Indem Richter und Glarner das Geschehen im Spätbarock ansiedeln, greifen sie einerseits die nostalgische Note auf, die die Oper schon bei der Uraufführung hatte – immerhin spielt sie ungefähr 70 Jahre vor der Uraufführung, also noch vor der Französischen Revolution. In Frankfurt ist eingangs die Sprechrolle des Königs Louis XV hinzuerfunden (Wolfgang Gerold), der den Marquis de Corcy, Intendant der Pariser Oper, mit absolutistischer Deutlichkeit dazu zwingt, einen neuen Gesangsstar ausfindig zu machen; diese Rolle wird der tief auf dem Land, eben in Lonjumeau, entdeckte Chapelou einnehmen.
Ein Augenzwinkern Richtung Wagner
Dass er in der verspielten, nie staubig musealen Inszenierung vor lauter Kulisse, Pomp und Perücke irgendwann den Durchblick verliert, lässt sich nur zu gut verstehen. So merkt er es gar nicht, dass die ausladende Madame de Latour, die er zum Schein heiratet, seine eigene, einst verlassene Braut ist. Die moralische Empörung, die später über die vermeintliche Bigamie aufkommt, lässt beinahe schon den Biss Jacques Offenbachs ahnen. Und indem in Frankfurt der zum Opernstar Saint-Phar aufgestiegene Postillon ein paar Takte der Brautgemachs-Musik aus Richard Wagners „Lohengrin“ anstimmen darf, erinnert Regisseur Richter verspielt an einen Komponisten, der Adam sehr schätzte.

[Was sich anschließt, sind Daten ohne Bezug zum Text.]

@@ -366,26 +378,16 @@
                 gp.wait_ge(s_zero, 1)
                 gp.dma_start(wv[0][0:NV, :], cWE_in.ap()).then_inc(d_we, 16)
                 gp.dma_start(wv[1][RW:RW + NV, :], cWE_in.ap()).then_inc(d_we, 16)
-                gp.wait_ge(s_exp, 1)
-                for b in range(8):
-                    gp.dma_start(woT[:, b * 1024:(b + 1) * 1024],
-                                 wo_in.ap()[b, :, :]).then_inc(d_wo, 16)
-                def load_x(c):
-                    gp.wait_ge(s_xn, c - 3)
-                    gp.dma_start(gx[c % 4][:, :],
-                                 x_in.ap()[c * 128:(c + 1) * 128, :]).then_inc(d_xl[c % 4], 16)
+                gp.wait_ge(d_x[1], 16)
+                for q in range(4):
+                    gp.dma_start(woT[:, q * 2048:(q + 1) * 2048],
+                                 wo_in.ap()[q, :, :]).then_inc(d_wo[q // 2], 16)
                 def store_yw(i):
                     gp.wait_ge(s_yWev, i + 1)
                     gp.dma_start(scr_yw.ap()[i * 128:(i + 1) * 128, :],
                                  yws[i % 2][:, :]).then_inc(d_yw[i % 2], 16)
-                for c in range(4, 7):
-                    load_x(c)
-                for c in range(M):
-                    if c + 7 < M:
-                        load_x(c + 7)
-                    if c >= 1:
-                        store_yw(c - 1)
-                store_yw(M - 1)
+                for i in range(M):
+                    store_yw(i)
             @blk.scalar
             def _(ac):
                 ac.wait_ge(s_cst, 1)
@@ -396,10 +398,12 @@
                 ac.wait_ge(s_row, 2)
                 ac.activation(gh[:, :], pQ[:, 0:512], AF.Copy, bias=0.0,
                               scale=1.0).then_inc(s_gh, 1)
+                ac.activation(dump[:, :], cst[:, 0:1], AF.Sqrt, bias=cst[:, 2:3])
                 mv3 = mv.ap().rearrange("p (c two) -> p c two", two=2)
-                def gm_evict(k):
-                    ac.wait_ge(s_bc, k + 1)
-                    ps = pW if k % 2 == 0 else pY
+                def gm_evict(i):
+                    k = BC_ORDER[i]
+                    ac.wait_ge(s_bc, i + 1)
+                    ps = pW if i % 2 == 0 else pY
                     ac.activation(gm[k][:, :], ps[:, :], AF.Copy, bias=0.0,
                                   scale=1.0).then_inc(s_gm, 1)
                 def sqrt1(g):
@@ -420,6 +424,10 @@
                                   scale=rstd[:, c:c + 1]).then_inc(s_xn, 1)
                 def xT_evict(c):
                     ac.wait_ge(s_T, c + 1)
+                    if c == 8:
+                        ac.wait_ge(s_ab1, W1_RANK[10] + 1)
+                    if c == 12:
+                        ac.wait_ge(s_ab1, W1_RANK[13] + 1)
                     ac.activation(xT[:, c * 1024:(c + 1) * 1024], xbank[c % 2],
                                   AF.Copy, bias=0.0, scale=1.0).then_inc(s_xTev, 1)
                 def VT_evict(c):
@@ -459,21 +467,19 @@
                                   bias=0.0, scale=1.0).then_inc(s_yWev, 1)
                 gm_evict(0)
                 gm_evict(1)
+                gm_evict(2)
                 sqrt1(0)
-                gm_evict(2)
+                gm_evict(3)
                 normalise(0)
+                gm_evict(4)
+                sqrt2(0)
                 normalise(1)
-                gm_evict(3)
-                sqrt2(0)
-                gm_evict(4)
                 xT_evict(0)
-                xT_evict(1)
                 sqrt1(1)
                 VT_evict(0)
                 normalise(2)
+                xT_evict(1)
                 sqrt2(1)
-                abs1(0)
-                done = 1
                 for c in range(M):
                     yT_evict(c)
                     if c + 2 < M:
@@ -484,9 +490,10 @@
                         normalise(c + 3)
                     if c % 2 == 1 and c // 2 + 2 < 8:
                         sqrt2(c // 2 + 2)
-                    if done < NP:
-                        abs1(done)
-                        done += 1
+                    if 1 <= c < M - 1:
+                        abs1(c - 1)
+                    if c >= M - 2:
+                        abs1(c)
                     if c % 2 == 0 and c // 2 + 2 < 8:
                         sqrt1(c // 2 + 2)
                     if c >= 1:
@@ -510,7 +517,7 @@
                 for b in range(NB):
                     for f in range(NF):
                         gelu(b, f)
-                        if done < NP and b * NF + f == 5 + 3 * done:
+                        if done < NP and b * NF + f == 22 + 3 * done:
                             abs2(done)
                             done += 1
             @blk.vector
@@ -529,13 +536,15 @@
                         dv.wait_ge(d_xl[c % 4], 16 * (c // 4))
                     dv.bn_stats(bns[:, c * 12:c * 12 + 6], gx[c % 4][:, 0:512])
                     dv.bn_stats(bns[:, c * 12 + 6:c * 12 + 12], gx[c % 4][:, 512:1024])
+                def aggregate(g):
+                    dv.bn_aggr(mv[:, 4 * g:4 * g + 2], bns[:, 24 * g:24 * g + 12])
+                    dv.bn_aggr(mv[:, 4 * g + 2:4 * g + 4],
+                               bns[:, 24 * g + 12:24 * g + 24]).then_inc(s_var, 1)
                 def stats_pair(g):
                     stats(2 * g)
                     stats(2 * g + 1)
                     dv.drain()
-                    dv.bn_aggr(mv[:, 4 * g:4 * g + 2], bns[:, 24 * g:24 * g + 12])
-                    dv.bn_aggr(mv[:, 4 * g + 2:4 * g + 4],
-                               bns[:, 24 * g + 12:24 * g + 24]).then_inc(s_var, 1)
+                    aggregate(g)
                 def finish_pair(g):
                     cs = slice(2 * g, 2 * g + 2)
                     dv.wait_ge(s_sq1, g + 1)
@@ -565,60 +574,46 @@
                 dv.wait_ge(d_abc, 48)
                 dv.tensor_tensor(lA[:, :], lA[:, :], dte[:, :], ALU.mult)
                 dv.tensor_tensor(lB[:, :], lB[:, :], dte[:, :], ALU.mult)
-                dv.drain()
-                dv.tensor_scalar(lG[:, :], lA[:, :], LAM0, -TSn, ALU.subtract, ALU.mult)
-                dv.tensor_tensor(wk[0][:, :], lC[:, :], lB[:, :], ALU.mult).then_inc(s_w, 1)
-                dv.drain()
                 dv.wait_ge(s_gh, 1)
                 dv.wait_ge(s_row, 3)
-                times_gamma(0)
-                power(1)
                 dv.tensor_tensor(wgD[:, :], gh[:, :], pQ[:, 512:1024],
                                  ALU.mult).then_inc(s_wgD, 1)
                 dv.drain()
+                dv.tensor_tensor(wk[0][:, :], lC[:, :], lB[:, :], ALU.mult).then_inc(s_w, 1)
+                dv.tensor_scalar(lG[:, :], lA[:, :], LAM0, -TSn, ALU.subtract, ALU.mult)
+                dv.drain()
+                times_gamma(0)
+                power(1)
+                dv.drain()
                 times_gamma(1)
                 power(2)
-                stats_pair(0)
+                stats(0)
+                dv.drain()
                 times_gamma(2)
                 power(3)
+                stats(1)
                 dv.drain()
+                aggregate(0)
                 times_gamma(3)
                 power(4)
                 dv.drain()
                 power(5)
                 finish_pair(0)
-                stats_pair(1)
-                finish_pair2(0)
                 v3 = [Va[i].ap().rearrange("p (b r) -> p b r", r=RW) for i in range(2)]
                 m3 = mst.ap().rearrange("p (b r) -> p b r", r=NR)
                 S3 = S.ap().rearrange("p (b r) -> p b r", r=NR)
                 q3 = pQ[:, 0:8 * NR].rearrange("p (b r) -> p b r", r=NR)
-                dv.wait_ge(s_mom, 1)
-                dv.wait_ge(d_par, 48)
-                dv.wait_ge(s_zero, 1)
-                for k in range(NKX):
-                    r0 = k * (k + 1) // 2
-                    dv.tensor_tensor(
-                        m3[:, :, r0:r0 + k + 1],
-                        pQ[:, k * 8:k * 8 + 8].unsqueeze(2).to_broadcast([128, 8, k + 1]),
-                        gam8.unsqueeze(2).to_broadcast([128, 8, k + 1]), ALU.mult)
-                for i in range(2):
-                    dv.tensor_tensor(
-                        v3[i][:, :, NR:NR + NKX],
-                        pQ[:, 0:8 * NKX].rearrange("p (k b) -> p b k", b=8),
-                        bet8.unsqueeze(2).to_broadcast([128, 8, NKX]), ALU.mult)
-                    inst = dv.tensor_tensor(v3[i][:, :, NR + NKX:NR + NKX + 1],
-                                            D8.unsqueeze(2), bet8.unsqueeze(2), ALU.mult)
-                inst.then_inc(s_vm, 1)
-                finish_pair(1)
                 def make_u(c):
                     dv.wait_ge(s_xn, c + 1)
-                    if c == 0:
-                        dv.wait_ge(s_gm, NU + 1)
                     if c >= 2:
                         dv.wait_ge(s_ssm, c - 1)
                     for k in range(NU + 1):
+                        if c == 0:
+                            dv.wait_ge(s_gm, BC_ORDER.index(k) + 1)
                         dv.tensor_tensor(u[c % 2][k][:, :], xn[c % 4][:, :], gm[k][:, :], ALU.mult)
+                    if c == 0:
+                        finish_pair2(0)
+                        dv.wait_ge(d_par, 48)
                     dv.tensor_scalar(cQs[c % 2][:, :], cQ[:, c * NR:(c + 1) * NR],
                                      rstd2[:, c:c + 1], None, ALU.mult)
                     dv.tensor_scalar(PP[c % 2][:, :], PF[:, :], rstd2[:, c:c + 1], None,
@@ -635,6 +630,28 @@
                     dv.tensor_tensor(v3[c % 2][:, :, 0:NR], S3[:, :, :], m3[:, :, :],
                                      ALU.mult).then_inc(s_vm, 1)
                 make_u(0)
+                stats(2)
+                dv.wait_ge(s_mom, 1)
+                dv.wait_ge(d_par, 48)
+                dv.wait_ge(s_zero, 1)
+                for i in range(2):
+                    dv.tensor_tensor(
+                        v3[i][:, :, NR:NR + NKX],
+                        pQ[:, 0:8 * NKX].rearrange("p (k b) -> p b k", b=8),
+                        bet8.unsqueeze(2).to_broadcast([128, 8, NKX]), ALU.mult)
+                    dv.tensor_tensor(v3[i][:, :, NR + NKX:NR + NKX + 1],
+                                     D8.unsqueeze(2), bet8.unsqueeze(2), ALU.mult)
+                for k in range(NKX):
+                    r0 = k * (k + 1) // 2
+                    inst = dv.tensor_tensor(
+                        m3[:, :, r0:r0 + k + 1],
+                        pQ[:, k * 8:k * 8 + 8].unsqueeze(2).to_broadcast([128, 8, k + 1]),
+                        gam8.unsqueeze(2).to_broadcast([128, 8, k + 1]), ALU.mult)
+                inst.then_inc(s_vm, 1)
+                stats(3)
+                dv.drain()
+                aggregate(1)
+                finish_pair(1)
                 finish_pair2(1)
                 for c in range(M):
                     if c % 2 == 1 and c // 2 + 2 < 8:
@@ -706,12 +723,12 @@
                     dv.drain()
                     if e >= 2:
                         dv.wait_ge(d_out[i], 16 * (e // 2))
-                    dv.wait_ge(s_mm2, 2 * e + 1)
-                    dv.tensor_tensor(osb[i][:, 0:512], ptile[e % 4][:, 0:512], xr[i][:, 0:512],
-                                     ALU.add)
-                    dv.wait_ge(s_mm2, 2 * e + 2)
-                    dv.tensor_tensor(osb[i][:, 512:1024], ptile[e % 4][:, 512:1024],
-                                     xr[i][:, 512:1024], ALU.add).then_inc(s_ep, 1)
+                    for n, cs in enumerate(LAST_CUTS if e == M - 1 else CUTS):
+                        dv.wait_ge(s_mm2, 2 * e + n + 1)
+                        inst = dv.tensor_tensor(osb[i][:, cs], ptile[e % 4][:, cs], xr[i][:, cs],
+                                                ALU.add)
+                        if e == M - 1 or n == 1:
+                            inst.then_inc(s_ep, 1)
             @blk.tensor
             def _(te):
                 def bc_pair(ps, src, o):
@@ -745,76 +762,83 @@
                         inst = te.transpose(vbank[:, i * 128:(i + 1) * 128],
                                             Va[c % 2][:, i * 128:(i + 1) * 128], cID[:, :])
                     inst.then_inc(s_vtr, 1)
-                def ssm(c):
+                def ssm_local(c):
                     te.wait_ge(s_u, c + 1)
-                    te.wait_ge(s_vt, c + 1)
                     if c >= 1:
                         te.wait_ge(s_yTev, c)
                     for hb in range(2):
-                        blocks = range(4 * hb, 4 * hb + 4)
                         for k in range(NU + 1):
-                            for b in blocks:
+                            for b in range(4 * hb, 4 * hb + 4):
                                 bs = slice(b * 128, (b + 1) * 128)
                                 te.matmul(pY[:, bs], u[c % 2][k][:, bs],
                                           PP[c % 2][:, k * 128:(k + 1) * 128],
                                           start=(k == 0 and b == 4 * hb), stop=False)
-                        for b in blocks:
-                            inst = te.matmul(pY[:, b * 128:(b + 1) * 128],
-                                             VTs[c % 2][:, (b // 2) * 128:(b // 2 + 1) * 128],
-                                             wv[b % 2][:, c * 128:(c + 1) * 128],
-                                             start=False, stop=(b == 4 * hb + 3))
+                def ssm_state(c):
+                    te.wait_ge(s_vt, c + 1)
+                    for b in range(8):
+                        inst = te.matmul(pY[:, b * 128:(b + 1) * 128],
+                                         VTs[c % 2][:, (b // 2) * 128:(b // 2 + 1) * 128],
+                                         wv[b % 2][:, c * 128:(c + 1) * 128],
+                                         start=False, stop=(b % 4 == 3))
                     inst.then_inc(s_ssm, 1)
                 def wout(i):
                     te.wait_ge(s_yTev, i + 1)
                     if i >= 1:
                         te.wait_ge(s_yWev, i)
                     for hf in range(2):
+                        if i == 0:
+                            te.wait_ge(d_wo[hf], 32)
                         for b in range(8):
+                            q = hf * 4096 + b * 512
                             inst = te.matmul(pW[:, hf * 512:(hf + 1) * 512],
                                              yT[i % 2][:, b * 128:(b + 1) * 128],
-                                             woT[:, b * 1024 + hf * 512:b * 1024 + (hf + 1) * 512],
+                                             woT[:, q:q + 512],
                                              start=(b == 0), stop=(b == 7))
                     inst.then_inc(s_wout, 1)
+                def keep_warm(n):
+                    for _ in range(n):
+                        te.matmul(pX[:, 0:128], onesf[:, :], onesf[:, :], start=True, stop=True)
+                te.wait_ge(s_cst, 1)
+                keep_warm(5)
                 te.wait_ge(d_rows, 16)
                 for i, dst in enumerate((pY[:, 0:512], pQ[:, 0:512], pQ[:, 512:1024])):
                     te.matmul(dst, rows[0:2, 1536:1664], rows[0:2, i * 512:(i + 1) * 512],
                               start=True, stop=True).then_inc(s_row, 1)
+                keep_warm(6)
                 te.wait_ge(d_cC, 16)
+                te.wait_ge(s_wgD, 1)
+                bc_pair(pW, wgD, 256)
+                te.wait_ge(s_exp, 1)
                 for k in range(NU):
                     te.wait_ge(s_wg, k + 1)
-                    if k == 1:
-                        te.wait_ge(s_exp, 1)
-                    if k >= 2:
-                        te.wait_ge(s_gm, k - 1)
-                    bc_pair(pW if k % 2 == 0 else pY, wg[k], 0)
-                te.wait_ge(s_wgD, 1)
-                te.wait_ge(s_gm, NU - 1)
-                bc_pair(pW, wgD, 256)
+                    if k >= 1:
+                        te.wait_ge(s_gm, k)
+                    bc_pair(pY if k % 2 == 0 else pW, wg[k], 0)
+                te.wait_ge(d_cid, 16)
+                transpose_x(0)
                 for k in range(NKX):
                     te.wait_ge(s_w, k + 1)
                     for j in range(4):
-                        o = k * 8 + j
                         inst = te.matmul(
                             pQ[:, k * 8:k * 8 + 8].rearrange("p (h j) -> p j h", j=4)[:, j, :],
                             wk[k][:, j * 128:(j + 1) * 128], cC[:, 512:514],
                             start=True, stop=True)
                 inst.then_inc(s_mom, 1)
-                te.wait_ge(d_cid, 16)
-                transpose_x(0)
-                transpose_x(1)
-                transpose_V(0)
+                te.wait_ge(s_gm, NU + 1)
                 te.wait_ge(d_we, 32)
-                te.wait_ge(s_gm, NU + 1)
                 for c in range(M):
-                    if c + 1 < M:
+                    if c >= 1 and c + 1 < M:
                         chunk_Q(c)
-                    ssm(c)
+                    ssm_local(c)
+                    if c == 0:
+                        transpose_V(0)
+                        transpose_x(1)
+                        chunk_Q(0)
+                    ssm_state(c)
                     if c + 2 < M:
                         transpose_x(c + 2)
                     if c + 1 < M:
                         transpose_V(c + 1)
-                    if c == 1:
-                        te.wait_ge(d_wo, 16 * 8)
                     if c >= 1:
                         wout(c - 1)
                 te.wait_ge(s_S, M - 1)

Die Inszenierung überspielt nicht, dass Adams Musik viel Konventionelles birgt. Eine starke Aktualisierung würde solche Meterware des frühen 19. Jahrhunderts vermutlich erdrücken. Als Grundlage für ein Theater auf dem Theater, in dem ein Opernchor streikt und einen kranken Opernchor spielt, in dem Intriganten sich in Bühnenschnüren verheddern und am Rande auch Geschlechterrollen aufgehoben werden, ist sie jedoch höchst dankbar. Und teils auch enorm schwer zu singen: Sopranistin Monika Buczkowska-Ward löst als verlassene Braut ihren Zwiespalt zwischen Rachelust und Zaudern grandios in souveräne Koloraturen auf, Jarret Porter ist als Marquis de Corcy ein Intendant mit noblem Bariton, und der federleichte Tenor Francesco Demuro fügt dem letzten der drei Akte sogar noch ein hohes E ein. Dann geht’s zurück aufs Land, nach Lonjumeau. Das Frankfurter Opern- und Museumsorchester hatte unter der Leitung des Erler Kapellmeisters Beomseok Yi die rustikalen Sphären ohnehin nie ganz verlassen.